■ **PROMPT**
A word-for-word copy of the whole listing is the required answer.

■ **RECORDS FOR THE TASK**
---*---

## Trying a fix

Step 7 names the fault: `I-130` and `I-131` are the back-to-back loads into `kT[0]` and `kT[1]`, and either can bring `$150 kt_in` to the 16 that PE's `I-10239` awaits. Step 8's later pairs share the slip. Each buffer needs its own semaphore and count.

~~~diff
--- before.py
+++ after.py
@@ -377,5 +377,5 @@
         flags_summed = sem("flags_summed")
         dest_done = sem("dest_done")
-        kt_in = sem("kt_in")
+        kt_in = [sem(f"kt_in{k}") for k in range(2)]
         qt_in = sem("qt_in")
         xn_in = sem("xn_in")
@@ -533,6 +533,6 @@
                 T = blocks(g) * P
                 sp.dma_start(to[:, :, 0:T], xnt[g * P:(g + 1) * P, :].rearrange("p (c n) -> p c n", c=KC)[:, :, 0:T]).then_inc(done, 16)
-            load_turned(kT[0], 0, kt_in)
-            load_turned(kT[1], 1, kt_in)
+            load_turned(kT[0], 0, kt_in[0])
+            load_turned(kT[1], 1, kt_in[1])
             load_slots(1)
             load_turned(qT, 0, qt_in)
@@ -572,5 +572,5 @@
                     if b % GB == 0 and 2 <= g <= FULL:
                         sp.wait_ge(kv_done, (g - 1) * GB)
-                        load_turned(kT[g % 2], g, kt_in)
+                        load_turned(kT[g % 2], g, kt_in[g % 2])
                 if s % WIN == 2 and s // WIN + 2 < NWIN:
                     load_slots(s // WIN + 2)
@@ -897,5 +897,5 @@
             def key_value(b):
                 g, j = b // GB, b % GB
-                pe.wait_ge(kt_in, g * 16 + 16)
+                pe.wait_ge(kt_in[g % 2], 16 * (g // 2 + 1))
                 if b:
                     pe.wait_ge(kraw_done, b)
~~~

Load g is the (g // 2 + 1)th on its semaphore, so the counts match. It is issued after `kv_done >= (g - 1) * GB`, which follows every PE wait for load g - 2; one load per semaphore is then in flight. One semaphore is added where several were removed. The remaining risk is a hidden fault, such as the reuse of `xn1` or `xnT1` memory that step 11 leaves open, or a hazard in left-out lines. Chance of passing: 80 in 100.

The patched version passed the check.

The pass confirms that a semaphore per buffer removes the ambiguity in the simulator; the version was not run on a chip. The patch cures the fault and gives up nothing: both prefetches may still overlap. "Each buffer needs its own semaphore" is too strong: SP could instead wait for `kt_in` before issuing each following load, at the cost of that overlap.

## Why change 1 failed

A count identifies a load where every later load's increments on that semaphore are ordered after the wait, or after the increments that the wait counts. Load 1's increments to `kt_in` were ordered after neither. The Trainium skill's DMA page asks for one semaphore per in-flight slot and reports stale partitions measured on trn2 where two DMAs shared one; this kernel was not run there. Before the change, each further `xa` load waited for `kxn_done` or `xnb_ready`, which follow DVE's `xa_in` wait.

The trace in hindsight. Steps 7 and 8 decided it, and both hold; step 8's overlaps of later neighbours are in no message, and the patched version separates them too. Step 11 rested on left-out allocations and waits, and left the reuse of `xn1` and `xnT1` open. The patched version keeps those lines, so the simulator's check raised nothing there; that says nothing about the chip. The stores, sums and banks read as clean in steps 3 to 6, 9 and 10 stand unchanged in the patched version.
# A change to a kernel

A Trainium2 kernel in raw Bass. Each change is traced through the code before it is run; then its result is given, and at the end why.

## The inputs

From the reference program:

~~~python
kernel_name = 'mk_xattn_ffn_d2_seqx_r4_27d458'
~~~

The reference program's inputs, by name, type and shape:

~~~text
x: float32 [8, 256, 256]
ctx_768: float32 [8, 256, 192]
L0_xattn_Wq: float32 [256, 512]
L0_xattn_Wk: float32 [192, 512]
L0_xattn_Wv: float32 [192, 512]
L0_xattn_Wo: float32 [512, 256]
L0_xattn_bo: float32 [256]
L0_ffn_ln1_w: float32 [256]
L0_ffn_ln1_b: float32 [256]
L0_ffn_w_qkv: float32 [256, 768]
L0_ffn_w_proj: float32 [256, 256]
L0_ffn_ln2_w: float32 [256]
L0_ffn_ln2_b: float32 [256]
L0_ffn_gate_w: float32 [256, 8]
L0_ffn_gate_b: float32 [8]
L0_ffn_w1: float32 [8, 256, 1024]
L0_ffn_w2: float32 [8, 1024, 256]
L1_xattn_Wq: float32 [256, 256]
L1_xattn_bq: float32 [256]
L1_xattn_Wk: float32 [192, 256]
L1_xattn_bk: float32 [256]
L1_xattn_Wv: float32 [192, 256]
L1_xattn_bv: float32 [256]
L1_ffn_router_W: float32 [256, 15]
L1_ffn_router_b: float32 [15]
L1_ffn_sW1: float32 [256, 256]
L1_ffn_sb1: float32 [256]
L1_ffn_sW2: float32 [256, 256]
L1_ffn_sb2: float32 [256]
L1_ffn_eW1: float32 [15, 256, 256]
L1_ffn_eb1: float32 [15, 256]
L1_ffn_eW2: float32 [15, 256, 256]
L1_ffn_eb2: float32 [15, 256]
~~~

---*---

■ **SOLUTION BELOW**
## Trying a fix

Step 7 names the fault: `I-130` and `I-131` are the back-to-back loads into `kT[0]` and `kT[1]`, and either can bring `$150 kt_in` to the 16 that PE's `I-10239` awaits. Step 8's later pairs share the slip. Each buffer needs its own semaphore and count.

~~~diff
--- before.py
+++ after.py
@@ -377,5 +377,5 @@
         flags_summed = sem("flags_summed")
         dest_done = sem("dest_done")
-        kt_in = sem("kt_in")
+        kt_in = [sem(f"kt_in{k}") for k in range(2)]
         qt_in = sem("qt_in")
         xn_in = sem("xn_in")
@@ -533,6 +533,6 @@
                 T = blocks(g) * P
                 sp.dma_start(to[:, :, 0:T], xnt[g * P:(g + 1) * P, :].rearrange("p (c n) -> p c n", c=KC)[:, :, 0:T]).then_inc(done, 16)
-            load_turned(kT[0], 0, kt_in)
-            load_turned(kT[1], 1, kt_in)
+            load_turned(kT[0], 0, kt_in[0])
+            load_turned(kT[1], 1, kt_in[1])
             load_slots(1)
             load_turned(qT, 0, qt_in)
@@ -572,5 +572,5 @@
                     if b % GB == 0 and 2 <= g <= FULL:
                         sp.wait_ge(kv_done, (g - 1) * GB)
-                        load_turned(kT[g % 2], g, kt_in)
+                        load_turned(kT[g % 2], g, kt_in[g % 2])
                 if s % WIN == 2 and s // WIN + 2 < NWIN:
                     load_slots(s // WIN + 2)
@@ -897,5 +897,5 @@
             def key_value(b):
                 g, j = b // GB, b % GB
-                pe.wait_ge(kt_in, g * 16 + 16)
+                pe.wait_ge(kt_in[g % 2], 16 * (g // 2 + 1))
                 if b:
                     pe.wait_ge(kraw_done, b)
~~~

Load g is the (g // 2 + 1)th on its semaphore, so the counts match. It is issued after `kv_done >= (g - 1) * GB`, which follows every PE wait for load g - 2; one load per semaphore is then in flight. One semaphore is added where several were removed. The remaining risk is a hidden fault, such as the reuse of `xn1` or `xnT1` memory that step 11 leaves open, or a hazard in left-out lines. Chance of passing: 80 in 100.

The patched version passed the check.

The pass confirms that a semaphore per buffer removes the ambiguity in the simulator; the version was not run on a chip. The patch cures the fault and gives up nothing: both prefetches may still overlap. "Each buffer needs its own semaphore" is too strong: SP could instead wait for `kt_in` before issuing each following load, at the cost of that overlap.

## Why change 1 failed

A count identifies a load where every later load's increments on that semaphore are ordered after the wait, or after the increments that the wait counts. Load 1's increments to `kt_in` were ordered after neither. The Trainium skill's DMA page asks for one semaphore per in-flight slot and reports stale partitions measured on trn2 where two DMAs shared one; this kernel was not run there. Before the change, each further `xa` load waited for `kxn_done` or `xnb_ready`, which follow DVE's `xa_in` wait.

The trace in hindsight. Steps 7 and 8 decided it, and both hold; step 8's overlaps of later neighbours are in no message, and the patched version separates them too. Step 11 rested on left-out allocations and waits, and left the reuse of `xn1` and `xnT1` open. The patched version keeps those lines, so the simulator's check raised nothing there; that says nothing about the chip. The stores, sums and banks read as clean in steps 3 to 6, 9 and 10 stand unchanged in the patched version.
# A change to a kernel

A Trainium2 kernel in raw Bass. Each change is traced through the code before it is run; then its result is given, and at the end why.

## The inputs

From the reference program:

~~~python
kernel_name = 'mk_xattn_ffn_d2_seqx_r4_27d458'
~~~

The reference program's inputs, by name, type and shape:

~~~text
x: float32 [8, 256, 256]
ctx_768: float32 [8, 256, 192]
L0_xattn_Wq: float32 [256, 512]
L0_xattn_Wk: float32 [192, 512]
L0_xattn_Wv: float32 [192, 512]
L0_xattn_Wo: float32 [512, 256]
L0_xattn_bo: float32 [256]
L0_ffn_ln1_w: float32 [256]
L0_ffn_ln1_b: float32 [256]
L0_ffn_w_qkv: float32 [256, 768]
L0_ffn_w_proj: float32 [256, 256]
L0_ffn_ln2_w: float32 [256]
L0_ffn_ln2_b: float32 [256]
L0_ffn_gate_w: float32 [256, 8]
L0_ffn_gate_b: float32 [8]
L0_ffn_w1: float32 [8, 256, 1024]
L0_ffn_w2: float32 [8, 1024, 256]
L1_xattn_Wq: float32 [256, 256]
L1_xattn_bq: float32 [256]
L1_xattn_Wk: float32 [192, 256]
L1_xattn_bk: float32 [256]
L1_xattn_Wv: float32 [192, 256]
L1_xattn_bv: float32 [256]
L1_ffn_router_W: float32 [256, 15]
L1_ffn_router_b: float32 [15]
L1_ffn_sW1: float32 [256, 256]
L1_ffn_sb1: float32 [256]
L1_ffn_sW2: float32 [256, 256]
L1_ffn_sb2: float32 [256]
L1_ffn_eW1: float32 [15, 256, 256]
L1_ffn_eb1: float32 [15, 256]
L1_ffn_eW2: float32 [15, 256, 256]
L1_ffn_eb2: float32 [15, 256]
~~~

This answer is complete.